Just to be clear, 15k rows should be no problem at all. I was just thinking about 15k columns and how one would handle such a file later on in Excel. Can you provide some timings and dimensions? Like what are we talking about? Is it taking awfully long or is it just "i can go and grab a coffee and I want it to be done once I hit the button" long?

klar-C commented 2 years ago

It is around 60 columns and as said ~15K rows. What I did now was to create one large df (with intermediate NAs-rows) and then I fill in the section headers separately in case the underlying column is numeric). Then I apply the formatting (I keep track of all distinct formats) as one additional step. The R part is around 15-30 seconds - that's totally cool. Saving down the Excel file however takes ~80 seconds.

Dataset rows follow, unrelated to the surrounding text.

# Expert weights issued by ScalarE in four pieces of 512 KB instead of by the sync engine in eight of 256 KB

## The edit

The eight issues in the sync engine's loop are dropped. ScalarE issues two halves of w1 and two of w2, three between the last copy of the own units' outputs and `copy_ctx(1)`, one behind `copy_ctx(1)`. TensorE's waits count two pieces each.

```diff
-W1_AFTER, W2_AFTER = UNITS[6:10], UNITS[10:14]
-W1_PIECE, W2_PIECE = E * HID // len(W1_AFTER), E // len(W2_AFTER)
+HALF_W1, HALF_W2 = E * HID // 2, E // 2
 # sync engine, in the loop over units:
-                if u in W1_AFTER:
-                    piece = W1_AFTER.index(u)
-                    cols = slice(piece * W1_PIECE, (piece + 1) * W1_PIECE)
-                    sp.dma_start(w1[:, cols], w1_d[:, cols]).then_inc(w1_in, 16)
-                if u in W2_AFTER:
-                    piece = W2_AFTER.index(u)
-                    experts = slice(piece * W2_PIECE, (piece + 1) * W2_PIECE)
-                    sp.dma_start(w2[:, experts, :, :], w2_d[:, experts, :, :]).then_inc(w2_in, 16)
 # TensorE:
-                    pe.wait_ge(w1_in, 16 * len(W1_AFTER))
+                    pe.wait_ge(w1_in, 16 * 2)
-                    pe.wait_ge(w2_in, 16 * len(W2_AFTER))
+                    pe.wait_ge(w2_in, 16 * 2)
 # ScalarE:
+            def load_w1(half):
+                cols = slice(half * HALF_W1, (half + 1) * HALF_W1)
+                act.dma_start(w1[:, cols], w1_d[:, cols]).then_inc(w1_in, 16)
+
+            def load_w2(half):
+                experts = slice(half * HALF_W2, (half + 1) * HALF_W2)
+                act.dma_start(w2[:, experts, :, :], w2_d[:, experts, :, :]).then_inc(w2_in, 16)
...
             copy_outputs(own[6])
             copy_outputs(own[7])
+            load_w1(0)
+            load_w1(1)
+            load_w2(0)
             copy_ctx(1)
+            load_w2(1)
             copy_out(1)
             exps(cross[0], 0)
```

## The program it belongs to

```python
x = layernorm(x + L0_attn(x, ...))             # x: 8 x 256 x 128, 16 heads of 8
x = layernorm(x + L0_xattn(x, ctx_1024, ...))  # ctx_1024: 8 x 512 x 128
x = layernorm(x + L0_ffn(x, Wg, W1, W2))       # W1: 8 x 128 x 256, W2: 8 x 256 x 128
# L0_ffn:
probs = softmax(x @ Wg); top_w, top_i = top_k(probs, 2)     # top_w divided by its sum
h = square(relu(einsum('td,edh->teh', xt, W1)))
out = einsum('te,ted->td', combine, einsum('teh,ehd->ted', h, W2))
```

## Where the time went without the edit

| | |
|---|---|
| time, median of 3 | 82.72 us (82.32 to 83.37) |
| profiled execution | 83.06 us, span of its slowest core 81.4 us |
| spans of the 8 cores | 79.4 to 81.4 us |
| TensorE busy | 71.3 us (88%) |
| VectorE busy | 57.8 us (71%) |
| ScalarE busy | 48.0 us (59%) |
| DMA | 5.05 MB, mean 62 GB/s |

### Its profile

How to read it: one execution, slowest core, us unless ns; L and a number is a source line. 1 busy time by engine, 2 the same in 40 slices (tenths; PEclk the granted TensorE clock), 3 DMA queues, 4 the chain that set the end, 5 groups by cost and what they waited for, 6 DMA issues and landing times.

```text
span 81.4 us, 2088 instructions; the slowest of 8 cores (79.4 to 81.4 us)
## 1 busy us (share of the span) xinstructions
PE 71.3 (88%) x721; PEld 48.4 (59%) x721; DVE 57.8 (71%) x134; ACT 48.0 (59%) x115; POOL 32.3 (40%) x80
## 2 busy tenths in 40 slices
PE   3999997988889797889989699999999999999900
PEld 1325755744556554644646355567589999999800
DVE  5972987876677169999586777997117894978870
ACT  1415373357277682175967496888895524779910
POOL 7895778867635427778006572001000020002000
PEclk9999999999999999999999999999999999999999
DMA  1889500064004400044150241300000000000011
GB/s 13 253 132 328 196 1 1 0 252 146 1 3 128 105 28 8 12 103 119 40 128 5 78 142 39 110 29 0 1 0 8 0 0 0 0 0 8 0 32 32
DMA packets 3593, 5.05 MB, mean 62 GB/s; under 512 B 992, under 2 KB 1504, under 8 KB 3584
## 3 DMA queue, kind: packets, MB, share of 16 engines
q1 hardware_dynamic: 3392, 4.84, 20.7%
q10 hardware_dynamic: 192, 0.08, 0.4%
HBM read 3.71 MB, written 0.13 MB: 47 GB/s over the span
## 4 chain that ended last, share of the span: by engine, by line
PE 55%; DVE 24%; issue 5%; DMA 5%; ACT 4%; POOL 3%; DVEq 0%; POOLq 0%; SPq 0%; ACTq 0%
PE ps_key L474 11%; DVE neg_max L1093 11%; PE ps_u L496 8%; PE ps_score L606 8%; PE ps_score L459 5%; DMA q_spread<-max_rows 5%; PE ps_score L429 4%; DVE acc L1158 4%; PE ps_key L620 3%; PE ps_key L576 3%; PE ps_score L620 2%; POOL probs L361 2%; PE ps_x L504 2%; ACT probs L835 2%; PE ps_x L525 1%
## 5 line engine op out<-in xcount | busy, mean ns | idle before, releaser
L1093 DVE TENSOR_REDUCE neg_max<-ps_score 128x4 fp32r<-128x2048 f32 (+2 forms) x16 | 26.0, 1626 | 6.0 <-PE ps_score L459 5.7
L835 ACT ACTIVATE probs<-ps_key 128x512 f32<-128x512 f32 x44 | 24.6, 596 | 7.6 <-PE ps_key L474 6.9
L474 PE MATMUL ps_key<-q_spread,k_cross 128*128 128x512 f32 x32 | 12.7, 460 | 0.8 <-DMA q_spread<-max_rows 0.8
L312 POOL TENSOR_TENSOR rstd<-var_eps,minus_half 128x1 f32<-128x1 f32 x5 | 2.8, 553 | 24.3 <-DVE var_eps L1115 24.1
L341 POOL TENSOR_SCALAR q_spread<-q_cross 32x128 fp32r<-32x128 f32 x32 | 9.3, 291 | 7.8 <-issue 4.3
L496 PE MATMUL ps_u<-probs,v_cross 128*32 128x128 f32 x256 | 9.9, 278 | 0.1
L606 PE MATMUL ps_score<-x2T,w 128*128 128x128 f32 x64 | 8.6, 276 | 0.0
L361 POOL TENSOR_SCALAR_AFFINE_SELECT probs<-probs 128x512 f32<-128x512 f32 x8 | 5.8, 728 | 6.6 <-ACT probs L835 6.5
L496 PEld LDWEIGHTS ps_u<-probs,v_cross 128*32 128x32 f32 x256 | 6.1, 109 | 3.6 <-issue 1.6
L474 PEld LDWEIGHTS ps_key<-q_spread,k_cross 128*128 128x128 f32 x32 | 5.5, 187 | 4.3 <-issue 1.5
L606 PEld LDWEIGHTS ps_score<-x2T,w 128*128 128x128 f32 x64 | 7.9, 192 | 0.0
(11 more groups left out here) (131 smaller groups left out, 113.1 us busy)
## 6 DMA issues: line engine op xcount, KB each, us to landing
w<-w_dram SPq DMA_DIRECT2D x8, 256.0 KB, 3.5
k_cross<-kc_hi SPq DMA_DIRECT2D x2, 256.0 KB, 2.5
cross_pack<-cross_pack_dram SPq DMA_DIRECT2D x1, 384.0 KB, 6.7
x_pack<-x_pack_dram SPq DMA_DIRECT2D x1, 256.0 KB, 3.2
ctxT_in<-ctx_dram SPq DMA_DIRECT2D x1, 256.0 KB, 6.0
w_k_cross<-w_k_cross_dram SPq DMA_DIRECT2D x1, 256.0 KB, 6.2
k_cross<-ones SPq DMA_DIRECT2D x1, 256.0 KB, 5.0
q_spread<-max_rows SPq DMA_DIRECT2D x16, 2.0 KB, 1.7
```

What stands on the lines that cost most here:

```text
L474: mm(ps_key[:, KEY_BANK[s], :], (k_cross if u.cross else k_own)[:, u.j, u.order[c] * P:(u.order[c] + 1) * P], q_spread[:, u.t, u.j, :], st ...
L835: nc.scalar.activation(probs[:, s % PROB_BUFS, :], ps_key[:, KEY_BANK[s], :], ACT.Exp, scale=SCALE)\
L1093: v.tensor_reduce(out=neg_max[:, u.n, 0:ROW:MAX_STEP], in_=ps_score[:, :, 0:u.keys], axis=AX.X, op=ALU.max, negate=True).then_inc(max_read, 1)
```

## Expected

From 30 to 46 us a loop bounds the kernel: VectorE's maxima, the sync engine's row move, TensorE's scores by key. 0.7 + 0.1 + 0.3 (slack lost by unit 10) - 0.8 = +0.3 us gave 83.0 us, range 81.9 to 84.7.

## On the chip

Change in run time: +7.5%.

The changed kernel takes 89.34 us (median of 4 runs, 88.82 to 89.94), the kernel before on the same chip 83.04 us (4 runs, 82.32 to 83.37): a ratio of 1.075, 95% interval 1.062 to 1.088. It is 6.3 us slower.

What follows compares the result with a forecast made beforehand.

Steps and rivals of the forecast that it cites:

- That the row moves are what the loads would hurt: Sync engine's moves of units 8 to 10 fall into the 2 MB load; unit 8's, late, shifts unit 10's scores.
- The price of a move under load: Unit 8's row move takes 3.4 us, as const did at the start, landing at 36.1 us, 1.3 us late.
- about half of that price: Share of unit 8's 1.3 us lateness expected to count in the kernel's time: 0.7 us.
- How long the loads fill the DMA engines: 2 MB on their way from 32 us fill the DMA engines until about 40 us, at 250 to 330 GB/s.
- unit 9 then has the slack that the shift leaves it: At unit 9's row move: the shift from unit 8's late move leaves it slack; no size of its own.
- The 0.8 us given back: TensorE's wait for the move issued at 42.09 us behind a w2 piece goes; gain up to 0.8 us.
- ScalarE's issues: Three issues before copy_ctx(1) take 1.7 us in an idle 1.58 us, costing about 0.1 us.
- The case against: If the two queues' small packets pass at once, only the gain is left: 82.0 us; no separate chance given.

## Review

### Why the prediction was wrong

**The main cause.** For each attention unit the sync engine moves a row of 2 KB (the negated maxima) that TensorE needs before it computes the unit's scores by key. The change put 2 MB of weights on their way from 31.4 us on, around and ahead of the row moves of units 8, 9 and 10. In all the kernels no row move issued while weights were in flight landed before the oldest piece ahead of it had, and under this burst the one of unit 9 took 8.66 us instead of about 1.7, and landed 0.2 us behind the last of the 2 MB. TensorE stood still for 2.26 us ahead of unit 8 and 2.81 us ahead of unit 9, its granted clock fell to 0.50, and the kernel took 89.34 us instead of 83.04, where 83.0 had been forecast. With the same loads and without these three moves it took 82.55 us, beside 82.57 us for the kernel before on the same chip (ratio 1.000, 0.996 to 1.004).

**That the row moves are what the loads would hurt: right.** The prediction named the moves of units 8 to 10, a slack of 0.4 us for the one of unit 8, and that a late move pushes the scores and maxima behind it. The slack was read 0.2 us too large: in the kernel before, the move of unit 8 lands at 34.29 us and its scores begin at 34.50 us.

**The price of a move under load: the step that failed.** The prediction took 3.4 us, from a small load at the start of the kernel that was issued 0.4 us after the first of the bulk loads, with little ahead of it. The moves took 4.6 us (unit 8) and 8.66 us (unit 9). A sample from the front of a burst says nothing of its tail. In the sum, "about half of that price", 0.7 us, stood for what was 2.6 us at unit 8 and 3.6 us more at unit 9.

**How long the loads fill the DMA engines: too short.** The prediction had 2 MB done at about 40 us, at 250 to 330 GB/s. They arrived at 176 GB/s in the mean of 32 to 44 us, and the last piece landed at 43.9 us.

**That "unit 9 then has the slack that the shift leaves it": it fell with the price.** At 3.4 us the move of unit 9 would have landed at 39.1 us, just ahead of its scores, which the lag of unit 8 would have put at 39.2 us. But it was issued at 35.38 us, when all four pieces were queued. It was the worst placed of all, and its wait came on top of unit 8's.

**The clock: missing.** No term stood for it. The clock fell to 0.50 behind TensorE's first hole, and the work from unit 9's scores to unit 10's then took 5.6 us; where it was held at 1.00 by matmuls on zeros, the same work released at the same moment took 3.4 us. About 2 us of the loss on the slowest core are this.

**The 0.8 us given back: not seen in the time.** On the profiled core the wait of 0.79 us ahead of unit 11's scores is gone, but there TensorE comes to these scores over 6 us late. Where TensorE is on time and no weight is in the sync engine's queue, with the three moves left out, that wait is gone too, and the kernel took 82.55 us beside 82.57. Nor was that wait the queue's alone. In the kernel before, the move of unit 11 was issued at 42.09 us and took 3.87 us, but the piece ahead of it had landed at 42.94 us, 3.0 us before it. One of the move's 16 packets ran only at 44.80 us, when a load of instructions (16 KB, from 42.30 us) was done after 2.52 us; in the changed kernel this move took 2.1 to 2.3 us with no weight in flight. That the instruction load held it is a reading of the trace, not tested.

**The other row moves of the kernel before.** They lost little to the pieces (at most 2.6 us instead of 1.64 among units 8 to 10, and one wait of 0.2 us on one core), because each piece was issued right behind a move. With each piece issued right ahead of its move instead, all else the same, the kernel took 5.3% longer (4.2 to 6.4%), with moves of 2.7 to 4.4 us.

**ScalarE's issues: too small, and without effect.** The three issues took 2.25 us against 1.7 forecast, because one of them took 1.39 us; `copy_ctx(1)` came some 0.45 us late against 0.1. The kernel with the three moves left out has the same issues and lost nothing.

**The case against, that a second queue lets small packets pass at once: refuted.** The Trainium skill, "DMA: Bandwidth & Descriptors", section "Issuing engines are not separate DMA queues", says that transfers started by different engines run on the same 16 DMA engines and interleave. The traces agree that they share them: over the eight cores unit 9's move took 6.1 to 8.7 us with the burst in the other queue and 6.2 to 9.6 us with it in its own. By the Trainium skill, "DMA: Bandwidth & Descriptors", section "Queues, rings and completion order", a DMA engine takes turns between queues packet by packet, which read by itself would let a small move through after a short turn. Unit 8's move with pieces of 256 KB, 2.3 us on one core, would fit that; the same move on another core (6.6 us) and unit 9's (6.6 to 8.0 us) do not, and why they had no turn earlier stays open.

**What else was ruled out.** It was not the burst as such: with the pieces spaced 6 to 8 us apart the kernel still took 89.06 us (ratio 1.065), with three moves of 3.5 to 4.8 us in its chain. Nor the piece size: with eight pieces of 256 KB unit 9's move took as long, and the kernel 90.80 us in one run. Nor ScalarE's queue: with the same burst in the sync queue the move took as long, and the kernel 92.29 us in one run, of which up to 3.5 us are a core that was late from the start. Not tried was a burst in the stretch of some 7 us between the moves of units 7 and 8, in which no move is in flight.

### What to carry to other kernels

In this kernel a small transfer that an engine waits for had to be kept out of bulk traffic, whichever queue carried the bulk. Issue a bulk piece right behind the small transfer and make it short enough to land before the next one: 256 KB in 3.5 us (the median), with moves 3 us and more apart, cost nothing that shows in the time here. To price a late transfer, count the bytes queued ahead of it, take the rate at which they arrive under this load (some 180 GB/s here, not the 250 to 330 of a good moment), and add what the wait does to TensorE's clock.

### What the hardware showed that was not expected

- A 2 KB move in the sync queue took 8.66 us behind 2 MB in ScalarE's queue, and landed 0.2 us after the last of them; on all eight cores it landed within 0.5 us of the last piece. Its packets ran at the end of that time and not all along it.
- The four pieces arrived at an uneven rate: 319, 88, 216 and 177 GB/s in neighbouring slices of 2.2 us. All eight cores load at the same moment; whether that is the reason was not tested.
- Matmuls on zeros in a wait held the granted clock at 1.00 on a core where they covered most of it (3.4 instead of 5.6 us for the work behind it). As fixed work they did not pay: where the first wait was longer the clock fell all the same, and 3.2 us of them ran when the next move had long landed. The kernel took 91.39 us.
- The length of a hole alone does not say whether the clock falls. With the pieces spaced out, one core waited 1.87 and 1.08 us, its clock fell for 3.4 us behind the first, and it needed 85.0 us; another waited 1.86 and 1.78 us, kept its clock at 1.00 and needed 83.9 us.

I guess one of the things I wanted to ask is whether openxlsx has performance issues with data overwriting ranges that have been written to in a previous command (during the final stage of creating the excel file).

JanMarvin commented 2 years ago

There are definitely performance problems. For example, one problem is that the workbook is not yet finalized when you hit saveWorkbook. There are a number of cleanup functions called, and writing the xml files takes some time as well. I'll look into this, but mostly out of curiosity, I have no intention of speeding up this writer. Use the time you are writing to pause and rest :-)

klar-C commented 2 years ago

Will do :). I'll post more performance numbers in case I come across other bottlenecks.

Awesome package!

JanMarvin commented 2 years ago

I just wanted to let you know that I have been playing around with a new version and the save time has improved dramatically. Below is the time difference for a dummy dataset (15,000 x 60) with 15 groups, each containing 1000 rows, from creation to final output. However, the program is still under development and there is no release schedule yet.

Time difference of 7.673866 secs
klar-C commented 2 years ago

Okay thank you.

JanMarvin commented 2 years ago

@klar-C https://github.com/JanMarvin/openxlsx2 is now publicly available for testing. Please be aware that it is not yet stable (aka do not include it into any production pipeline yet).

klar-C commented 2 years ago

Thank you! I will check it out asap.

JanMarvin commented 2 years ago

Just for reference:

> beg <- Sys.time()
> mm <- as.data.frame(matrix(1, ncol = 60, nrow = 15000))
> # create openxlsx2 workbook
> wb <- wb_workbook()$
+   # add a worksheet: "1"
+   add_worksheet(1)$
+   # add the data
+   add_data(1, mm)$
+   # add 15 groups. 14 are collapsed
+   group_rows(1, 1:1000, TRUE)$
+   group_rows(1, 1001:2000, TRUE)$
+   group_rows(1, 2001:3000, TRUE)$
+   group_rows(1, 3001:4000, TRUE)$
+   group_rows(1, 4001:5000, TRUE)$
+   group_rows(1, 5001:6000, TRUE)$
+   group_rows(1, 6001:7000, TRUE)$
+   group_rows(1, 7001:8000, TRUE)$
+   group_rows(1, 8001:9000, TRUE)$
+   group_rows(1, 9001:10000, TRUE)$
+   group_rows(1, 10001:11000, TRUE)$
+   group_rows(1, 11001:12000, TRUE)$
+   group_rows(1, 12001:13000, TRUE)$
+   group_rows(1, 13001:14000, TRUE)$
+   group_rows(1, 14001:15000, FALSE)$
+   # save file
+   save("grouping.xlsx")
> end <- Sys.time() - beg
> end
Time difference of 3.360859 secs
klar-C commented 2 years ago

Short question:

Does the new version allow for writing existing xlsm files?

With the old version I can open/modify existing xlsx files but as soon as there's a macro in it, it breaks.

JanMarvin commented 2 years ago

haven't tested it yet tbh. for questions regarding openxlsx2 please go to the other repo. [Edit:] But it works for me :)

github-actions[bot] commented 1 year ago

This issue is stale because it has been open 365 days with no activity. Remove stale label or comment or this will be closed in 7 days.

github-actions[bot] commented 1 year ago

This issue was closed because it has been stalled for 7 days with no activity.